Actual or perceived. As ecosystem maps and lists inevitably start to circulate, and we're glad to see that energy, none of them, ours included, should be read as a membership roster. Especially at this stage, we'd rather enable a wide set of actors to raise their hands and claim membership than referee who's in.
See Bridgespan on why a field’s boundaries should stay porous: “Whether the field is broad or specific, its boundaries should always be porous; it must be able to adapt to changing priorities, funding, and other external factors” (pg. 8). Renaissance Philanthropy makes the same point for emerging fields in its playbook on scientific field creation: young fields “benefit from ‘porous boundaries’ that allow entry into the field from adjacent sectors and disciplines.”
Governments, and the public servants who power them (elected leaders, political appointees, career civil servants), are part of this field, not merely objects of it. Public servants who share the field's goals are change agents in it, and treating them as participants is how promising reform ideas survive contact with implementation. There's a practical point too: many of us cycle in and out of government across our careers, and it would be strange to be "in" the field one day and out the next depending on which side of the door you stand on. Government is, admittedly, different from every other actor: public servants hold power the rest of the field doesn't, and they are the vehicle by which the state builds, or doesn't build, its own capacity. If any other group vanished, there would still be a state capacity ecosystem. Without public servants, it would be a debating society.

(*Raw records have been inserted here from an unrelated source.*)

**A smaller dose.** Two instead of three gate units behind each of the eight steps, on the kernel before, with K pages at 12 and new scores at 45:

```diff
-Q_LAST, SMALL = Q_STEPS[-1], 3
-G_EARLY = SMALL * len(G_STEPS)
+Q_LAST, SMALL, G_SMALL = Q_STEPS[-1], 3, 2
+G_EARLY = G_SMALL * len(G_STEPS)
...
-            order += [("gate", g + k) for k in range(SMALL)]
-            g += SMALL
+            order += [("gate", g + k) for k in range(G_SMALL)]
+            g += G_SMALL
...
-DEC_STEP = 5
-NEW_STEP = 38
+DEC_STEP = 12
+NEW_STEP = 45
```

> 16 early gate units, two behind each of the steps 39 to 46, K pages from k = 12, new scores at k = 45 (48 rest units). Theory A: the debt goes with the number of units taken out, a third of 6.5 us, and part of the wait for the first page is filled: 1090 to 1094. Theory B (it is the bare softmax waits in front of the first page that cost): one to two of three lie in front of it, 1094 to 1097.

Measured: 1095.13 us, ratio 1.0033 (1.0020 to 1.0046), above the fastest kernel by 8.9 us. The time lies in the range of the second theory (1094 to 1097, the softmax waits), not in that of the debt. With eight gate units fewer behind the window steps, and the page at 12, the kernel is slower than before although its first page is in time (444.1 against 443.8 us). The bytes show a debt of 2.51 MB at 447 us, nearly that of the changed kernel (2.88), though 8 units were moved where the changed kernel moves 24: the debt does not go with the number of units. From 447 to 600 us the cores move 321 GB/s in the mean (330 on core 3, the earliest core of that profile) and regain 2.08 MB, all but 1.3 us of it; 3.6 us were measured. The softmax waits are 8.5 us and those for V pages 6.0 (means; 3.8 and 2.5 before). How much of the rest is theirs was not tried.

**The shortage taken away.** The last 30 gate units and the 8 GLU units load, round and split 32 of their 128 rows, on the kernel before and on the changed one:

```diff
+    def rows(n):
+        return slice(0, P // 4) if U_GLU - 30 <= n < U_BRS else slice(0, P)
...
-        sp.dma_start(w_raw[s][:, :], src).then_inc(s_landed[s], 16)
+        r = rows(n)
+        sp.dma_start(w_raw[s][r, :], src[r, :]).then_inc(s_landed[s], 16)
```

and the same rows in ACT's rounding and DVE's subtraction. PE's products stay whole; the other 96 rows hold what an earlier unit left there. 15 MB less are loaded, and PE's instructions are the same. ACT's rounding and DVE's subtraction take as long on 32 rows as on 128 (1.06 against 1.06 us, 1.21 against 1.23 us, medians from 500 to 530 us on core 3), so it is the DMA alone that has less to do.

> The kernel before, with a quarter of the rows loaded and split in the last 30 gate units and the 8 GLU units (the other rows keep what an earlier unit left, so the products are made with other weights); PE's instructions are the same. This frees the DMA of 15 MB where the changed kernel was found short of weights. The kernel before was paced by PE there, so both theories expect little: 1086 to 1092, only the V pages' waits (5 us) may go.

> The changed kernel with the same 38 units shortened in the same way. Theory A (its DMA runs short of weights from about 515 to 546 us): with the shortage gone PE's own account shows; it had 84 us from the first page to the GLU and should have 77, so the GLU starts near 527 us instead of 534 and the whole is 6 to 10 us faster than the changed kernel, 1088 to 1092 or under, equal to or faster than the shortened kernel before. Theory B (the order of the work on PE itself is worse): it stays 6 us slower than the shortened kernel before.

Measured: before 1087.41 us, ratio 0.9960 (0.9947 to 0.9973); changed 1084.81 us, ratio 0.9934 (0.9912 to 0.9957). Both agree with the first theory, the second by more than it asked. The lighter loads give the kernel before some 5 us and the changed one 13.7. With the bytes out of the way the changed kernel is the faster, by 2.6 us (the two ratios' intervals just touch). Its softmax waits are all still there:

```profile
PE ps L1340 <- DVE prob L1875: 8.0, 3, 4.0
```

“Fields fall into two categories: those that are focused on a specific problem (e.g., achieving universal access to high-quality prekindergarten) and those focused on broad issue areas (e.g., early childhood)” (Bridgespan, pg. 7).
Here are meatier definitions of each of the characteristics that we’ve started to adapt but that still largely draw on the excellent starting point from Bridgespan: (1) The actors in the field: Diverse and complementary actors that share a common vision, are committed to working effectively together, and are able to individually build and maintain strong organizational health. (2) The field-level agenda guiding collective action: Alignment around a clear and dynamic field-level agenda that is co-created by diverse stakeholders within the field. (3) The infrastructure connecting and enabling actors: Adaptive field infrastructure – the connective tissue to make the field more connected, coordinated, and effective. (4) The knowledge base informing the work: A credible, robust, and evolving academic and practical knowledge base that informs and acts as a credible reference point for the field’s strategy. (5) The field’s engagement with and influence on public sector systems: Field actors leverage their understanding of and relationships in government to exert significant influence over government (policies, funding flow, etc.), reflecting government leaders’ and their constituents’ acceptance of the field-level agenda. (6) The resources fueling the work: Sufficient and sustainable resources critical to supporting field actors and enabling them to build and maintain strong organizational health. Adapted from Bridgespan’s Six Observable Field Characteristics, Strong Field Framework (2009), Field-Building for Population-Level Change (2020), Field Diagnostic Tool: Assessing a Field’s Progression (2020), and adapted use of this framework by Daniel Stid for Lyceum Labs (2025).